Bertrand Dicale - Ni noires ni blanches - Soubresaut

Ni noires ni blanches de BERTRAND DICALE & Bondeko de TOTO BONA LOKUA


Ni noires ni blanches est l’Histoire des musiques créoles écrite par Bertrand Dicale et publiée par les éditions de la Cité de la musique sous le label La Rue musicale.  On a lu l’essai avec grand intérêt. On a fait le lien avec le nouvel album du trio Toto Bona Lokua.


Bertrand Dicale - Ni noires ni blanches - SoubresautBertrand Dicale est un nom connu dans le domaine des livres sur la musique. On avait lu avec avidité sa biographie-essai de Serge Gainsbourg dans laquelle on apprenait avec surprise du succès tardif du légendaire homme à tête de chou.

C’est à l’Histoire des musiques créoles que s’attaque l’auteur avec un nouvel essai passionnant. Une fois habituée au langage universitaire, on rentre aisément dans le livre pour y découvrir toute la richesse des musiques étudiées (jambalaya, biguine, calypso, reggae, zouk, steel band, quadrille, polka…).

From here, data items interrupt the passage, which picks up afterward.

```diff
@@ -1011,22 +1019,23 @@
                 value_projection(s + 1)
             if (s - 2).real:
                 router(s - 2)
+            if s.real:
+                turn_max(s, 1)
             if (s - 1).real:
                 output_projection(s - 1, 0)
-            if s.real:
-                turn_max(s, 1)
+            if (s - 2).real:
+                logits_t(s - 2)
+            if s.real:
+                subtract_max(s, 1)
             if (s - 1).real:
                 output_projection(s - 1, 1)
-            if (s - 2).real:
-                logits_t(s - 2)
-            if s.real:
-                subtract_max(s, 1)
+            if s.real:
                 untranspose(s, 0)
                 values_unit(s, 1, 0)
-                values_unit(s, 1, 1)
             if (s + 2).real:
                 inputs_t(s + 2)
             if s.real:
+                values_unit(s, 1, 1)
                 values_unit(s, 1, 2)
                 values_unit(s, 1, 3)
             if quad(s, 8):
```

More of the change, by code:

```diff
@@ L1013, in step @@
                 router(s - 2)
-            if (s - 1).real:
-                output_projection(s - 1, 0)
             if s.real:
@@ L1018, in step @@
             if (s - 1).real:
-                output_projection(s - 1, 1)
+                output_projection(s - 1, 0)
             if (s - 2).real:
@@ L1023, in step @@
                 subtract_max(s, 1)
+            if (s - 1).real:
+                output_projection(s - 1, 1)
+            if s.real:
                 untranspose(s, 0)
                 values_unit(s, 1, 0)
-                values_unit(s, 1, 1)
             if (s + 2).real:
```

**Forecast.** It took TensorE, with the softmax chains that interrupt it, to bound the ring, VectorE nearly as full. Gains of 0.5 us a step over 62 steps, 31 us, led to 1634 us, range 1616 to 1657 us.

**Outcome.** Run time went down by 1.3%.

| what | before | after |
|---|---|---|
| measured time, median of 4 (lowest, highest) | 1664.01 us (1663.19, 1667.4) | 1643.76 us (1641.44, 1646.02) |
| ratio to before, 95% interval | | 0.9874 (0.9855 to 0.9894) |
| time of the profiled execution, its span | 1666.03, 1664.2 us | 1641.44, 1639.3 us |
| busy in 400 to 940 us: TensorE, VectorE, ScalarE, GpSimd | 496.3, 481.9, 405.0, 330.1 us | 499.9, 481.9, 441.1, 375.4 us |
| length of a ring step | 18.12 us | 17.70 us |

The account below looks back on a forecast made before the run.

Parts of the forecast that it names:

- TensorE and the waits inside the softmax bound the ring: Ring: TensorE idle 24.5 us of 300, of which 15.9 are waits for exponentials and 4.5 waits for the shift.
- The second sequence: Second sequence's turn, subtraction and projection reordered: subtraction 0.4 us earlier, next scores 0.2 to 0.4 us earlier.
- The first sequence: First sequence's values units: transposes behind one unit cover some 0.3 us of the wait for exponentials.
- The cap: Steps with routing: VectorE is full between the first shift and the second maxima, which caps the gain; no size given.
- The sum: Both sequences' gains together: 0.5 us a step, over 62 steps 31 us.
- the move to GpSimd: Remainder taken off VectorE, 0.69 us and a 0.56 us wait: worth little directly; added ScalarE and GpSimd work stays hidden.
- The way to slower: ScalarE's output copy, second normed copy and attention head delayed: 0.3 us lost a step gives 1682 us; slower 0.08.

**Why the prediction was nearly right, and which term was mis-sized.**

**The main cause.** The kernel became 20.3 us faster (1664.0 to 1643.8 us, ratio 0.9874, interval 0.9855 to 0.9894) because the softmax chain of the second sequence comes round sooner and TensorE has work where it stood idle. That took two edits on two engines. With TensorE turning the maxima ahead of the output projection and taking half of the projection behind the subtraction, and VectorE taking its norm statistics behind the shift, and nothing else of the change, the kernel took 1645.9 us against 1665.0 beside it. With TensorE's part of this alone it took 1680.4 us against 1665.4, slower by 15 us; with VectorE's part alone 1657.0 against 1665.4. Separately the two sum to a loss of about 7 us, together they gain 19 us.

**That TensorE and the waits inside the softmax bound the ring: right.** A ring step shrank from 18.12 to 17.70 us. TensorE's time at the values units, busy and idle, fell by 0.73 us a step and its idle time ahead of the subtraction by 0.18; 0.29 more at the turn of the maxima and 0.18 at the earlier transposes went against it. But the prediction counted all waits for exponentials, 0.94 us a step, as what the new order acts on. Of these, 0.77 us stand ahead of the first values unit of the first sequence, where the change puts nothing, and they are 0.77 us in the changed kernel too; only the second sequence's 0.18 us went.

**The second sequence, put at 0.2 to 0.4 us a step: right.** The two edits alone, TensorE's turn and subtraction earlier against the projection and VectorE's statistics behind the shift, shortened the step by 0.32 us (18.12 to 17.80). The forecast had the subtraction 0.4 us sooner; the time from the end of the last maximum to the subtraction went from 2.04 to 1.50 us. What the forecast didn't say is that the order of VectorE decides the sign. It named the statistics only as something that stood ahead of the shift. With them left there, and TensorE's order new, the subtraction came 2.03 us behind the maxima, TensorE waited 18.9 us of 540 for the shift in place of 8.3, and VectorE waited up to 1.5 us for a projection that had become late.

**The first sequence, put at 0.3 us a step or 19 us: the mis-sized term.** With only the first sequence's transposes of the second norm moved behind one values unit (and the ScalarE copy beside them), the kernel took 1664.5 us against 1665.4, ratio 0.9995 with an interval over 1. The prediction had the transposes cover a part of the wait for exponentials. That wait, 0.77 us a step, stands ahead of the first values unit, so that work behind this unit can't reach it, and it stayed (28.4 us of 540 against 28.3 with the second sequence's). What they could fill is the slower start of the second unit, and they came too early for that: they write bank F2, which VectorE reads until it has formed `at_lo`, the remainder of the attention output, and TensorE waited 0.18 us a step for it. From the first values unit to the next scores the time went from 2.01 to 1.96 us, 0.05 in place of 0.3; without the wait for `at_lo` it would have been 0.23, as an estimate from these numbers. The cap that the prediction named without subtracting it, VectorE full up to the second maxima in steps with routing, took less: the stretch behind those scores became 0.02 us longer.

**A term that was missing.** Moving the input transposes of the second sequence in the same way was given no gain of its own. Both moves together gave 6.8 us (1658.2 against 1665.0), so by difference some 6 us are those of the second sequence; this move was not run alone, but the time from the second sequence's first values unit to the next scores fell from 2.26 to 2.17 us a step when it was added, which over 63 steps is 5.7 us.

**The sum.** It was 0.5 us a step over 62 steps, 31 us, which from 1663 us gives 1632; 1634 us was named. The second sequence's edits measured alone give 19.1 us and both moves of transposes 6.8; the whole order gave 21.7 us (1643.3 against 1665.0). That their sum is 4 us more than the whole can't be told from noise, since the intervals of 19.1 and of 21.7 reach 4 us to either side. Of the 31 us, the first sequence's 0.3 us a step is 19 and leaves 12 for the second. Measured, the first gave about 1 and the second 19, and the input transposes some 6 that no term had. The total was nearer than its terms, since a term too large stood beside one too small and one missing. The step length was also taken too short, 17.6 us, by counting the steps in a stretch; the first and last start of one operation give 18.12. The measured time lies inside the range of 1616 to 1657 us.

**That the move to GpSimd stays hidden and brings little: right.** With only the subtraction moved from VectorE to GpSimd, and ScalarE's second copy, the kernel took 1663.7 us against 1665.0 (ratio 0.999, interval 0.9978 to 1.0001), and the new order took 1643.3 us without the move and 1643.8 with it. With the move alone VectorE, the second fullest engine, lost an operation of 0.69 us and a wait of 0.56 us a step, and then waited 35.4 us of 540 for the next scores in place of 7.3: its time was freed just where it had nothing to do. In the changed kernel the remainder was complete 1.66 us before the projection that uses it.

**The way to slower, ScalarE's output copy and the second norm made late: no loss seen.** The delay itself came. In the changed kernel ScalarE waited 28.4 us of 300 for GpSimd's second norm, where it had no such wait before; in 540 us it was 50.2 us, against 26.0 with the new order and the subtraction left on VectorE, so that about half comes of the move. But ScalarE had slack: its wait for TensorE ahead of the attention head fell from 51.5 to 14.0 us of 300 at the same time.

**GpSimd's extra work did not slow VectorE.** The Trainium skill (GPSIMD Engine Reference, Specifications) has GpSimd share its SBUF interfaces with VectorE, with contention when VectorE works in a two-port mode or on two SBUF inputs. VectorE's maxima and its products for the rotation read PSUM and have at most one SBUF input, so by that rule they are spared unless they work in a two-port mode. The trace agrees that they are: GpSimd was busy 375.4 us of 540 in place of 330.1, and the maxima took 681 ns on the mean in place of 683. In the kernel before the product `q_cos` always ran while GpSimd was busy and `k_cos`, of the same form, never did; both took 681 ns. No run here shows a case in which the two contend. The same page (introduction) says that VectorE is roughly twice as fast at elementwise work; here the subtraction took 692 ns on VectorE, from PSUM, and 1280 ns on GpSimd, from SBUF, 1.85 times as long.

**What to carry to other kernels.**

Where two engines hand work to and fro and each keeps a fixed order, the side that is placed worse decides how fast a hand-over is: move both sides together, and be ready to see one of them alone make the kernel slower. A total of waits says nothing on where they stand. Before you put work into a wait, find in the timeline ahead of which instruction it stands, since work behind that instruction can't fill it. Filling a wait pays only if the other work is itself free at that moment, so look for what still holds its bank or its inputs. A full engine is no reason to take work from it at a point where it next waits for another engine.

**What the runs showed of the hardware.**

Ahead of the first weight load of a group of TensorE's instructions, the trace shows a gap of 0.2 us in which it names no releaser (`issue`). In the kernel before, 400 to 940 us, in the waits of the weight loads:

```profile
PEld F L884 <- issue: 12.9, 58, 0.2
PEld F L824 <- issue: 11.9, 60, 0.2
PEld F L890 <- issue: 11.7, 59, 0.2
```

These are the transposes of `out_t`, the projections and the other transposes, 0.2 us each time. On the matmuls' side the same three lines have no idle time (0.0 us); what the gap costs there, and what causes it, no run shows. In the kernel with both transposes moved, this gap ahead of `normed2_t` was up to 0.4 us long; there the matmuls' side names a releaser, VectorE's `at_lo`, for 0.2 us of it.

Le titre quelque peu provocateur (ou du moins interpellant) est expliqué dès les premières pages : Bertrand Dicale revient sur ces appellations de musiques noires et blanches et rappelle, bien qu’elles soient utilisées sans malveillance, que ces expressions son basées sur des critères racistes et biaisés. Il est préférable d’utiliser le terme « créole », car rien n’est jamais entièrement l’un ou l’autre, tout vient d’emprunts et de rencontres, et « créole » signifie cela, que rien n’est « authentiquement » ou « purement » de telle nationalité, précise-t-il (p. 12).

La rencontre dont nous parlons , c’est un homme avec un mauvais violon qui cherche à s’adapter  au rythme que frappent trois autres hommes sur une table et sur des bouteilles ; ce peut être un colporteur qui vend un accordéon à quelqu’un qui n’en a jamais vu et à qui il apprend deux airs à danser […].

Cette introduction est nécessaire, elle permet de faire évoluer la manière dont on envisage la catégorisation des genres musicaux et donne un nouveau sens au vocable « créole », déjà polysémique. Les premières pages de Ni noires ni blanches est aussi l’occasion d’une mise au point sur l’histoire de l’esclavage (très peu étudiée dans les parcours scolaires nous semble-t-il).

Le créole n’est pas le fait de certaines parties du monde, l’auteur affirme, avec les propos d’Edouard Glissant et son concept de « Tout-Monde »,  une créolisation mondiale. Lire Ni noires ni blanches, c’est s’ouvrir au monde, porter un regard différent sur les échanges culturels et sur les musiques dites créoles. On ressort avec en tête une toute nouvelle compréhension des termes « créoles », « créolisation », « créolité »…

Un essai passionnant, complet, très bien édité dans un petit format de poche au graphisme très moderne, épuré et agréable. Une belle édition, une écriture éclairée et une lecture éclairante. On attend le prochain Dicale avec impatience.

Bondeko de Toto Bona Lokua - Soubresaut

Toto Bona Lokua réunit un trio de musiciens qui avait déjà travaillé ensemble sur un premier album en 2004, au début du label défricheur, cosmopolite et odacieux No Format. Le Martiniquais Gérald Toto, le Camerounais Richard Bona et le Congolais Lokua Kanza réitèrent l’aventure pour un deuxième opus intitulé Bondeko, 13 ans plus tard. La réunion de trois cultures différentes et communes, de trois musiciens, de trois voix en harmonies.

Envoûtement chaloupée à l’ouverture avec le douceureux morceau « Ma mama », rythmes plus soutenus sur le titre suivant, puis de nouveau une chanson pour bercer, et ainsi de suite. Tout se croise et s’entrecroise. Les langues (lingua, créole, français) se mêlent et s’entremêlent. Guitare, basse, percussions, claviers : de l’organique, en toute pureté. On ne peut qu’être happé·e par tant de beauté lumineuse, tant de fraîcheur. L’ensemble est d’une fluidité telle que l’on se laisse couler sur la rivière des mélodies et on en redemande.